Project information

  • Source of funding: NCN OPUS
  • Number: 2021/43/B/ST6/02853
  • Amount: 872 800 PLN

Generative flow-based models in application to uncertainty modeling for machine learning tasks

The modern machine learning models achieve incredible results in various tasks, including classification, regression, object detection, semantic segmentation, clustering, learning representations, generating multiple types of data, and many others. For the major of the mentioned applications, the goal is rather to provide the deterministic prediction, not focusing much on modeling the uncertainty of the predictions. While working on the project, we will develop, implement, and validate a set of machine learning approaches that will solve the problem of modeling uncertainty in various tasks, including regression, clustering, and modeling the sequential data. Standard baseline approaches usually use simple normal distributions or mixtures to model the uncertainty. We are going to overcome the limitations by proposing the set of architectures that utilize the generative flow-based models - the flexible generative approaches that make use of the change-of-variable formula.
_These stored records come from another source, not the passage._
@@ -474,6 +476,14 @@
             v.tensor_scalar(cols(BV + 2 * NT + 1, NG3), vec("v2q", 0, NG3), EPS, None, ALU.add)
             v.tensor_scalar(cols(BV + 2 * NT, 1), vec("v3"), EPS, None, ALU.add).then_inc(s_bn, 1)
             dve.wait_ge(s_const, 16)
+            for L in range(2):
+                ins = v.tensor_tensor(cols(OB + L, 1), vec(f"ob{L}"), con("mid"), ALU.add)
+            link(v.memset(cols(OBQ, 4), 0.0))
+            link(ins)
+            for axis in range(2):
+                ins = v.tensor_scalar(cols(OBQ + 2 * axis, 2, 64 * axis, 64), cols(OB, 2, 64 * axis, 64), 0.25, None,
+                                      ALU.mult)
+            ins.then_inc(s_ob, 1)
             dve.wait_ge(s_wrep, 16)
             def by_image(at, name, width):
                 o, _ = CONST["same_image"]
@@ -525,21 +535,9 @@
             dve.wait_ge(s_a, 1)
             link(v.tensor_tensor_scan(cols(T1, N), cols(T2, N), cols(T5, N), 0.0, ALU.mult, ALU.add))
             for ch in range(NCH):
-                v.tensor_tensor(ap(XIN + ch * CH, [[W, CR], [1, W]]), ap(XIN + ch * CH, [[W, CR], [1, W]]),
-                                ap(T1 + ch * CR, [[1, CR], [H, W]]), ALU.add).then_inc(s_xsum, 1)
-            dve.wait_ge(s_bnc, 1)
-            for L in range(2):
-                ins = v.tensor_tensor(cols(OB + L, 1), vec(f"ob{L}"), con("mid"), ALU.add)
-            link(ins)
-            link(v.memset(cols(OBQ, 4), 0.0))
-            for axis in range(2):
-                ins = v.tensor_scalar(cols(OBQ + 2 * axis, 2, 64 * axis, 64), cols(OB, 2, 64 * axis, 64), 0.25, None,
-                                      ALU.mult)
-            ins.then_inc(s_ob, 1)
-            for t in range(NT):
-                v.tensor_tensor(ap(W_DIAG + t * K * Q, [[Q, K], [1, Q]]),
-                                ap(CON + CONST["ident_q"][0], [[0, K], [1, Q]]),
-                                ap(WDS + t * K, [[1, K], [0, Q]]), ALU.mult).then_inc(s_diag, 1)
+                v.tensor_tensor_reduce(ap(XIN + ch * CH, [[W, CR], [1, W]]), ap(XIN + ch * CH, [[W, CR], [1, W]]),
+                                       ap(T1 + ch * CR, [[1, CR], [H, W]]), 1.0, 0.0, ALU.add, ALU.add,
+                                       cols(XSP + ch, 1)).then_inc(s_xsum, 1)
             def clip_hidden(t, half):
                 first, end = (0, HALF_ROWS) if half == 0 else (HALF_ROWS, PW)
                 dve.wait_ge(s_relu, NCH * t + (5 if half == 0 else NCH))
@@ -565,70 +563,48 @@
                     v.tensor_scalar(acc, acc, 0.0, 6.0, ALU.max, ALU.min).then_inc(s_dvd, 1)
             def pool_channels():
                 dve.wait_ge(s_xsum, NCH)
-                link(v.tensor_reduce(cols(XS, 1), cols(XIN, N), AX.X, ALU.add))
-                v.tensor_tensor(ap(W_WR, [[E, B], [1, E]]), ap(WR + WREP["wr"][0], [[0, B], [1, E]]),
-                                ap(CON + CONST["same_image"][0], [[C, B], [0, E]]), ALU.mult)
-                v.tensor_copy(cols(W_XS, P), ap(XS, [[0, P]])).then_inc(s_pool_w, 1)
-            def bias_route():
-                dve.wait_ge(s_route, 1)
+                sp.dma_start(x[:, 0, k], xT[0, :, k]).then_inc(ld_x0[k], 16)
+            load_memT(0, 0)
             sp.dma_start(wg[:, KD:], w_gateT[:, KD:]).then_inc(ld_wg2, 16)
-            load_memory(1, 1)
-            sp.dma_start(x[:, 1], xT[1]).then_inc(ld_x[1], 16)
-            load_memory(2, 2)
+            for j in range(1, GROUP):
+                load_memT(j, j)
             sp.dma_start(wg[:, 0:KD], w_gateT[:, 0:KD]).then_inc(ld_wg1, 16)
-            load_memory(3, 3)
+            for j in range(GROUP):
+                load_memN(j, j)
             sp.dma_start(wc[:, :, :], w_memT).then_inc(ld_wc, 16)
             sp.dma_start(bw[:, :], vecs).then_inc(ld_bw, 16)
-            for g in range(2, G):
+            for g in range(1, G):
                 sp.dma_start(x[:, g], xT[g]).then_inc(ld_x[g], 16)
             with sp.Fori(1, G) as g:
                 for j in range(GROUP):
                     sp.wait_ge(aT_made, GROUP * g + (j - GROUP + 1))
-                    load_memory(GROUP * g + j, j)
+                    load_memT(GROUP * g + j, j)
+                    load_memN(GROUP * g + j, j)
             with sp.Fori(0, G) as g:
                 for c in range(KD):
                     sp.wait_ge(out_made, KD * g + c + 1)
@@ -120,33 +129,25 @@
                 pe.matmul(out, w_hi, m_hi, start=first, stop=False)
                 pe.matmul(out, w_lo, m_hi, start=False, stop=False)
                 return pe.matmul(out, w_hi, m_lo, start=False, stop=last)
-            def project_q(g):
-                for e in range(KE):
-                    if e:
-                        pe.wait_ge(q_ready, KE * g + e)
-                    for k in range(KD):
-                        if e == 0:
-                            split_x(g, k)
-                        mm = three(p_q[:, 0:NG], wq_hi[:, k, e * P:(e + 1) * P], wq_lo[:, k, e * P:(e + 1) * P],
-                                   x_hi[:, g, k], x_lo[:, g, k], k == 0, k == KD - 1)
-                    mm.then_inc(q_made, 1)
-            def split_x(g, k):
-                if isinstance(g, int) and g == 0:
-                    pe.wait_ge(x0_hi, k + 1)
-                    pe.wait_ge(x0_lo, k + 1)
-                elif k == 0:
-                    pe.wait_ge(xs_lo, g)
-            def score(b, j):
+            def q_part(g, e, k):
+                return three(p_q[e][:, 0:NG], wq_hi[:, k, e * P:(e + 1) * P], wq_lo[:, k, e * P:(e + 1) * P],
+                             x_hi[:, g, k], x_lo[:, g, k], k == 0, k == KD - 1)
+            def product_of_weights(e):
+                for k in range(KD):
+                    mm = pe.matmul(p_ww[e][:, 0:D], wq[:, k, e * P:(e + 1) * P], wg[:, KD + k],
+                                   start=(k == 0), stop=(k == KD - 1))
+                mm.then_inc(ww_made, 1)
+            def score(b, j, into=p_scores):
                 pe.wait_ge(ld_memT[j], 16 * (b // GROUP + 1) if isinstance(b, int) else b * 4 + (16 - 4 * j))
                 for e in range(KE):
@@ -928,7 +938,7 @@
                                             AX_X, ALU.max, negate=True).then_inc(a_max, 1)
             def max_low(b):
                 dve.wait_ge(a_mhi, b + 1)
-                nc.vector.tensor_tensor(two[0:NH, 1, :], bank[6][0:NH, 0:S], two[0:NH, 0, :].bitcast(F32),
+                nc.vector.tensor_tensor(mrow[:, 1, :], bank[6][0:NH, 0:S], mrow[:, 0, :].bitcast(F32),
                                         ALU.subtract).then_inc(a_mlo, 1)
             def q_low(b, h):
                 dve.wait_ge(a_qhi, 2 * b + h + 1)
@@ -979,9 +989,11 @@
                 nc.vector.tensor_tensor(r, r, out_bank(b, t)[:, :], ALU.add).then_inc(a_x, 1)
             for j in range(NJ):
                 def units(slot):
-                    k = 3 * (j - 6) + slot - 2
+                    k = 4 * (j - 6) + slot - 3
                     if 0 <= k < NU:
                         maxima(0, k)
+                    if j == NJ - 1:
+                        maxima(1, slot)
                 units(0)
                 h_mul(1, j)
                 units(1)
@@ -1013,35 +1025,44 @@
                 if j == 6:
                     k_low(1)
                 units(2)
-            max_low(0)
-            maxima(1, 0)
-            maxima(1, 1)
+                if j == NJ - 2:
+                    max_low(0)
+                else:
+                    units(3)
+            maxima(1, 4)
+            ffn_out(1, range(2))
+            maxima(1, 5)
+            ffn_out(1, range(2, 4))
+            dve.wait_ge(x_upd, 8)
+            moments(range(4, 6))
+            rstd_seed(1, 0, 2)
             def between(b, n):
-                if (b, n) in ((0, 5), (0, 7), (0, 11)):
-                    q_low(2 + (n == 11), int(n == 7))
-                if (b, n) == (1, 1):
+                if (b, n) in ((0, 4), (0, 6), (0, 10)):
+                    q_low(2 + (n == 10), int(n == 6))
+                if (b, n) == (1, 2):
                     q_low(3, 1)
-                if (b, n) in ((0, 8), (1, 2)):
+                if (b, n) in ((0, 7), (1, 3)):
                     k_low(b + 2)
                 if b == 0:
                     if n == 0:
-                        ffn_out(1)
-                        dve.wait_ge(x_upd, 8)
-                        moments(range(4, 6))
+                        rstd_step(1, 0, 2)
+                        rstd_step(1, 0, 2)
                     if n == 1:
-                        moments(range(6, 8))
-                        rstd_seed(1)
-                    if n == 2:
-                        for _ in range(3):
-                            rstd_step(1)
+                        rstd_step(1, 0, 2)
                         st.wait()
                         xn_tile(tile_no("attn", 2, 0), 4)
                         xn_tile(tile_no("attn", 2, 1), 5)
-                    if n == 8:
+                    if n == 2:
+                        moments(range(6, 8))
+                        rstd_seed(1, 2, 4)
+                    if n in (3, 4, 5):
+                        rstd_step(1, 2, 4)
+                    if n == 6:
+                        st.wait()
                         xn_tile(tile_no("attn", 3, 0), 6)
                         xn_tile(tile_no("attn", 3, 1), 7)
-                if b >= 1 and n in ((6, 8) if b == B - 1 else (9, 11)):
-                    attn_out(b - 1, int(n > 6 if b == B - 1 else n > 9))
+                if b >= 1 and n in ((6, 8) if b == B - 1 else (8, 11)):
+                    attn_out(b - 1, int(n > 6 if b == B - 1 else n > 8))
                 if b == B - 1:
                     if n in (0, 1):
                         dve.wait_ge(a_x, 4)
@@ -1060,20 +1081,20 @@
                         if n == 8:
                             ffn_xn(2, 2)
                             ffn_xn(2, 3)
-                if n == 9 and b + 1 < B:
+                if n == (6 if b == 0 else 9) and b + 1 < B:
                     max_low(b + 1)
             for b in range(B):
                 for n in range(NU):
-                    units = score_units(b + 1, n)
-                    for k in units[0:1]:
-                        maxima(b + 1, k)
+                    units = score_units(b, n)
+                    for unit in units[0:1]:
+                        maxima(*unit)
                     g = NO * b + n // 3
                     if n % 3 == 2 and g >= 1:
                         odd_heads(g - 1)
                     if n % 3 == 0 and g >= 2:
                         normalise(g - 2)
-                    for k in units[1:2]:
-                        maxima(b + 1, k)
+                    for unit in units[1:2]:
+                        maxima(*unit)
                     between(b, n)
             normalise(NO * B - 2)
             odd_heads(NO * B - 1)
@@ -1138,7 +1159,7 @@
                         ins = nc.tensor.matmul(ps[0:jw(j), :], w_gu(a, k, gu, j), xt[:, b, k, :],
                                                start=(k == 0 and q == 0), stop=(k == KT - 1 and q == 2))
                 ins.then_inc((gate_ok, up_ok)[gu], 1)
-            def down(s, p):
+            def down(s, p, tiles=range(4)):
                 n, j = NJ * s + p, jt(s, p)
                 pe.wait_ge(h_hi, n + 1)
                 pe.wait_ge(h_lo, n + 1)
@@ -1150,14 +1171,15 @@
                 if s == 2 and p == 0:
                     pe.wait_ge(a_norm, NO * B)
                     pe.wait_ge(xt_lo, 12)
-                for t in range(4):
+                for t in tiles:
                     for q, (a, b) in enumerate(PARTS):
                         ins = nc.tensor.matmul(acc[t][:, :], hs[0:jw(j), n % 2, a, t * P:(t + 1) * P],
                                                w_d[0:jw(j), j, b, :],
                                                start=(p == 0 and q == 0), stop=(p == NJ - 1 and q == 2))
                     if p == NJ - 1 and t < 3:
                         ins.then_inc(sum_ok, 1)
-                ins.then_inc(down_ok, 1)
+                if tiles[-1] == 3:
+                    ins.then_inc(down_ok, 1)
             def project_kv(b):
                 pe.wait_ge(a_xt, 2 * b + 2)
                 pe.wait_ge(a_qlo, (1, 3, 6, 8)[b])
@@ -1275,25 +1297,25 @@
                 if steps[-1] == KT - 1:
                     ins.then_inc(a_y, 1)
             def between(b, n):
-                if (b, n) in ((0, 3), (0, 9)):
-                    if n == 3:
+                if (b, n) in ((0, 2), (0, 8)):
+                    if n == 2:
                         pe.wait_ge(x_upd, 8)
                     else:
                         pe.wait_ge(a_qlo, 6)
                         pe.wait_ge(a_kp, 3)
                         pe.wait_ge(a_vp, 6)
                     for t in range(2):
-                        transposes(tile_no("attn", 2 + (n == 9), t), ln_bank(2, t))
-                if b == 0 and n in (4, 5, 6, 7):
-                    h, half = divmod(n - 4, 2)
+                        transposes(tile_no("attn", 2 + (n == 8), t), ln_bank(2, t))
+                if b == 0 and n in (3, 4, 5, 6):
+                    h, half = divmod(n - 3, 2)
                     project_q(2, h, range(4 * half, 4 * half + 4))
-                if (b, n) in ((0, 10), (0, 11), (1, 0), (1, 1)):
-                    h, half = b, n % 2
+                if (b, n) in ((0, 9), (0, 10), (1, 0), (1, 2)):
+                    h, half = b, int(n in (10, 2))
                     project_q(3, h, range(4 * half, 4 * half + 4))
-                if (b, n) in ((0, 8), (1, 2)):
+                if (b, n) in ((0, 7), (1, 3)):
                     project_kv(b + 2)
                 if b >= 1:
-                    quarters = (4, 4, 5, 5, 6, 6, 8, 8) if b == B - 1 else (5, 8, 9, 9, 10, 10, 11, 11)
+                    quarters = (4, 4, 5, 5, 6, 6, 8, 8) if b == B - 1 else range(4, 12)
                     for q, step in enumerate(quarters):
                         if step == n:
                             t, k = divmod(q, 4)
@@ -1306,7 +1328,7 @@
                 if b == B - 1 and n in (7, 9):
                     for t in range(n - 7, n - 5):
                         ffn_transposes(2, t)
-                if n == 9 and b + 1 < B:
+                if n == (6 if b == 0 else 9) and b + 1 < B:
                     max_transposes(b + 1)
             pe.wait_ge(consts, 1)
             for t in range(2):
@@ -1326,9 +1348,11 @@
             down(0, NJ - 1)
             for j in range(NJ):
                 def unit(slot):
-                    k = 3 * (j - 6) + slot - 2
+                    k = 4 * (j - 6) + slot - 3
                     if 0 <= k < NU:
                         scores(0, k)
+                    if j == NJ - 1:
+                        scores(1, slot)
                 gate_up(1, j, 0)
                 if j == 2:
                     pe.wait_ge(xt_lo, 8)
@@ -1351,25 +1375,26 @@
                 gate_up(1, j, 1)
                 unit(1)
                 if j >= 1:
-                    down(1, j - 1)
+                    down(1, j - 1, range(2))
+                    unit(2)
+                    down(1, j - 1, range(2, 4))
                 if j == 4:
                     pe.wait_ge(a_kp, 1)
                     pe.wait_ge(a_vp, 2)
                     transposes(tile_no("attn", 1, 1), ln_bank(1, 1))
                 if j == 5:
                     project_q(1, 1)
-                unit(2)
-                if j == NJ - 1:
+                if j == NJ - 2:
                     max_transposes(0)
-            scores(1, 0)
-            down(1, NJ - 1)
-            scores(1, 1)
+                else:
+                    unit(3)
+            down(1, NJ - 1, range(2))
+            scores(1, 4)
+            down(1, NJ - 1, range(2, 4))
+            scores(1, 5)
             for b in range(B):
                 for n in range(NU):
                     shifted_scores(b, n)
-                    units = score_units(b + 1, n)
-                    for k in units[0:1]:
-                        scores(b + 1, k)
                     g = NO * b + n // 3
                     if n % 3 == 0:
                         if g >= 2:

We plan to show how to incorporate those models into well-known structures, like deep neural networks and tree-based learners of Hidden Markov Models, and train them in an end-to-end fashion. We will implement and validate the various types of such models and validate them on many machine learning problems from different domains. We will design and validate the tools that will help better understand the distributions modeled by the flow-based components. Further, we will work on the approaches that enrich the base distribution of the flows. All of the output solutions of the project are going to be evaluated quantitatively and qualitatively using the methodology characteristic for the domain. We plan to publish the results of our work at top machine learning conferences, including AAAI, NeurIPS, ICML, ICLR.